Energy consumption of the buildings strongly depends on the shape of the envelope surface and the size and shape of the windows. Originally, more complex shapes are regarded as the shapes with less efficient energy consumption, while buildings of simpler shapes are featured as the buildings with more effective consumption.

Analysis

In accordance with the research data, the coefficient of energy consumption depends on the simplicity of the form of the building. Originally, this is explained by the statement that simpler shapes are featured with more effective ergonomics of the buildings, and the space is used more rationally, consequently, the effective energy consumption is increased, while irregular forms (mainly with curved lines like U shapes) consume more energy due to ineffective space allocation. (Science And Technology Policy Institute, 2001) These buildings look more attractive, nevertheless, too much space is spent on the esthetics, and consumes additional energy. In accordance with Jacobs (2009, p. 87) the following statement should be emphasized:

On an annual basis, buildings in the United States consume 39% of Americas energy and 68% of its electricity. Furthermore, buildings emit 38% of the carbon dioxide (the primary greenhouse gas associated with climate change), 49% of the sulfur dioxide, and 25% of the nitrogen oxides found in the air. Currently, the vast majority of this energy is produced from nonrenewable, fossil fuel resources.
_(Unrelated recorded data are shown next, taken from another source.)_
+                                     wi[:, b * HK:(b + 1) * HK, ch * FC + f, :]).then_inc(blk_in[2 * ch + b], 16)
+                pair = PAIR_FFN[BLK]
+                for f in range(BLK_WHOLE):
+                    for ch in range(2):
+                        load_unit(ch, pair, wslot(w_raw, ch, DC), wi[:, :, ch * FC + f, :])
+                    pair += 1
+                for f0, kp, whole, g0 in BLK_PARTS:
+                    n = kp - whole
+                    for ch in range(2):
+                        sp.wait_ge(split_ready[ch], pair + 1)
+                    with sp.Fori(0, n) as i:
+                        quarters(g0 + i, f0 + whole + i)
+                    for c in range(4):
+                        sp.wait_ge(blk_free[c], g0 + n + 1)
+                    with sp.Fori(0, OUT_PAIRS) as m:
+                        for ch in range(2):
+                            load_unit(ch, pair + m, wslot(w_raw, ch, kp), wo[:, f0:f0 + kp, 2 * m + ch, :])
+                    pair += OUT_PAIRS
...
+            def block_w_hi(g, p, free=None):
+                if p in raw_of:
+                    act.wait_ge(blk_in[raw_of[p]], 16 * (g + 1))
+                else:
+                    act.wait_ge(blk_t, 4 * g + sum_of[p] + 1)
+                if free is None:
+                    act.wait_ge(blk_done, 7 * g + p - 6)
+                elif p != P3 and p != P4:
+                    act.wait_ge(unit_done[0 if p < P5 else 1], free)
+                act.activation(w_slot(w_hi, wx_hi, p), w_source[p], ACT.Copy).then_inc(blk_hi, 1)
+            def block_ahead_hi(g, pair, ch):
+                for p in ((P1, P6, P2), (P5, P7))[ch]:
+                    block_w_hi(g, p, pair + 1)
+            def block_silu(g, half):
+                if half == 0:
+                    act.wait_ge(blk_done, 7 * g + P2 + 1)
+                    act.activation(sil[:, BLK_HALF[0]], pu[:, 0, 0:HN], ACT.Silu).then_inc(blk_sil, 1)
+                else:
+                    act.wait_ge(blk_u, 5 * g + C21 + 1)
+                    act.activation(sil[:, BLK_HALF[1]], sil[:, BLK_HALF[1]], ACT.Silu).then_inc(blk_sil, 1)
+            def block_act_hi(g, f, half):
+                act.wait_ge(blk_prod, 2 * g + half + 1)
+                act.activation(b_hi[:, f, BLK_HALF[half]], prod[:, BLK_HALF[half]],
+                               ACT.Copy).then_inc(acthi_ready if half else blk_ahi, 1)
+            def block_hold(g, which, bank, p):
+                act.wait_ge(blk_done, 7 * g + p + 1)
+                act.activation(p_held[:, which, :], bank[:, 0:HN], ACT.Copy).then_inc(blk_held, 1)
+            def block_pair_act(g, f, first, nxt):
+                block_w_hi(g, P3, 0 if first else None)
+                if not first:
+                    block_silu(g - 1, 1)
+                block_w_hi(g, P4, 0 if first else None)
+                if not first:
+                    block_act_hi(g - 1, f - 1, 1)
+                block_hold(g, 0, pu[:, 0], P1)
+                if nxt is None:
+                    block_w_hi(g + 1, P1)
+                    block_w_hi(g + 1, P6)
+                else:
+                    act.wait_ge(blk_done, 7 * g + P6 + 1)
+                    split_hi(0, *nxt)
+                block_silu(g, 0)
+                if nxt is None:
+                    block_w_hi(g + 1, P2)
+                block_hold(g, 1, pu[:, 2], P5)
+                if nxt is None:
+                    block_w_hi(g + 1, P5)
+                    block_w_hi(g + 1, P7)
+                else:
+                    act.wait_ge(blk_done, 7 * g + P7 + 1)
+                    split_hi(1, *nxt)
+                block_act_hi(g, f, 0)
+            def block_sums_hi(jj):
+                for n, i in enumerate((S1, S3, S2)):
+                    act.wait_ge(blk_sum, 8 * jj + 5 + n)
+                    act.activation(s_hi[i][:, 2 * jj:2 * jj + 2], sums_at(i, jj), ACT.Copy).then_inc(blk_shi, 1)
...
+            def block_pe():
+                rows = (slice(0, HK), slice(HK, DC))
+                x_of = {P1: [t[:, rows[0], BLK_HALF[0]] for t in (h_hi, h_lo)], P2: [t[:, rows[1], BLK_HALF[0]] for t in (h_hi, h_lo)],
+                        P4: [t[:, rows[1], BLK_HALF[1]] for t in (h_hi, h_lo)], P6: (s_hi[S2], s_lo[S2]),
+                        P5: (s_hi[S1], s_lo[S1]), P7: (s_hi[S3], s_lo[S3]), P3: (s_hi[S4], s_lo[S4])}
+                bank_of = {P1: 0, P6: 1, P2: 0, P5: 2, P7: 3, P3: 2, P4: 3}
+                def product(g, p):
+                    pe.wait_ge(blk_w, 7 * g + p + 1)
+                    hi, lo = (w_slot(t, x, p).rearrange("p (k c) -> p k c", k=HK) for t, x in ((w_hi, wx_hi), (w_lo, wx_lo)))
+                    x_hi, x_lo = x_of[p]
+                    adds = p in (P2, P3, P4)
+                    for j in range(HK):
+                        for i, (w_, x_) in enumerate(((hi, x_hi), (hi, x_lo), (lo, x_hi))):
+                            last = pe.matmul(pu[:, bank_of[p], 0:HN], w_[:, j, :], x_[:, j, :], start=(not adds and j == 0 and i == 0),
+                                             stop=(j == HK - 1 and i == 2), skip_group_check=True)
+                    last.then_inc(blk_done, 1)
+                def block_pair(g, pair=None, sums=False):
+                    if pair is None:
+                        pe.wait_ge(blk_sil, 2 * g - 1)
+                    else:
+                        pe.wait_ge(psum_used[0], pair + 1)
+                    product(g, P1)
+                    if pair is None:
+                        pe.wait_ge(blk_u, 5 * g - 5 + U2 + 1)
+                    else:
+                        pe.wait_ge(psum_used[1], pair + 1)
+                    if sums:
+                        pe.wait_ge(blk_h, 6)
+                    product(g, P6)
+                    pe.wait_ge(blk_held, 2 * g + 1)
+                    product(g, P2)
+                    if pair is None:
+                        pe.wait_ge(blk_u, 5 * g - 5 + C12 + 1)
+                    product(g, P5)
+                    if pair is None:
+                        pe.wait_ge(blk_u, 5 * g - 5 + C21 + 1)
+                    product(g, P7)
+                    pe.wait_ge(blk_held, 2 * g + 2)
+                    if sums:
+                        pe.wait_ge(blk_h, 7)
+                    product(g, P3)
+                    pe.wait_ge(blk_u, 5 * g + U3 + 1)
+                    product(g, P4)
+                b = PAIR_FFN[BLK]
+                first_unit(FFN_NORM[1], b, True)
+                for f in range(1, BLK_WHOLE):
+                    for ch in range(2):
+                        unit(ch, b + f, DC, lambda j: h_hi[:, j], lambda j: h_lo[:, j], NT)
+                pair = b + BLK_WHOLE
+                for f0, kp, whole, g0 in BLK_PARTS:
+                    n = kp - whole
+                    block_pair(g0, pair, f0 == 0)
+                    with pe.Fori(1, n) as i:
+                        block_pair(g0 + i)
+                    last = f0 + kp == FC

In the light of this statement, effective energy consumption is the matter of asceticism in design, as complex design presupposes ineffective use of the living space, thus, causing increased energy consumption and increased emissions of greenhouse and other gases. (Duan, Yan et al. 2008)

The critical parameter of the energy consumption factors is covered in the shape coefficient value. Thus, independently of the period of the year (either cold or hot), the energy consumption rates will be higher if the shape coefficient is high. In accordance with the research, buildings of complex forms are featured with higher coefficients. The correlation of the shape coefficient and the energy consumption is represented on the chart in Appendix A. In accordance with this data, the energy consumption is defined by the shape coefficient. Thus, the more complex forms are featured with the larger coefficient and higher rates of energy consumption. Originally, the issues of energy consumption in buildings strongly depend on the system of heating. The detailed data is provided in Appendix B. These charts and analyses are correct only for the central heating systems, while complex shapes are often more effective if solar energy is used. (Al-Mofeez and Numan, 2004) Thus, as it is stated by Sachs (2009, p. 78):

If the system relies on a fossil fuel cogeneration plant for heat, the overall efficiency of the plant can increase from 30 to 90 percent. Cogeneration can also reduce emissions per unit of energy produced by 50 to 60 percent. If the district energy system uses a renewable energy source, such as geothermal energy or waste heat, emission levels can be reduced even more.

From the perspective of this statement, it should be emphasized that the values of fuel consumption, and the factors of energy consumption in general should be differentiated, as the actual coefficients may vary if various energy sources are analyzed.

Conclusion

Finally, it should be emphasized that the energy consumption rates strongly depend on the shape coefficient and envelope surface of the building, nevertheless, more complex shapes with curved lines are more effective for sun energy consumption, while they are featured with decreased efficiency of fossil fuels energy consumption

Reference List

Al-Mofeez, I., & Numan, M. (2004). The Effect of Wall-Mounted Oscillating Fan on Energy Consumption in Built Environments. Architectural Science Review, 47(4), 365.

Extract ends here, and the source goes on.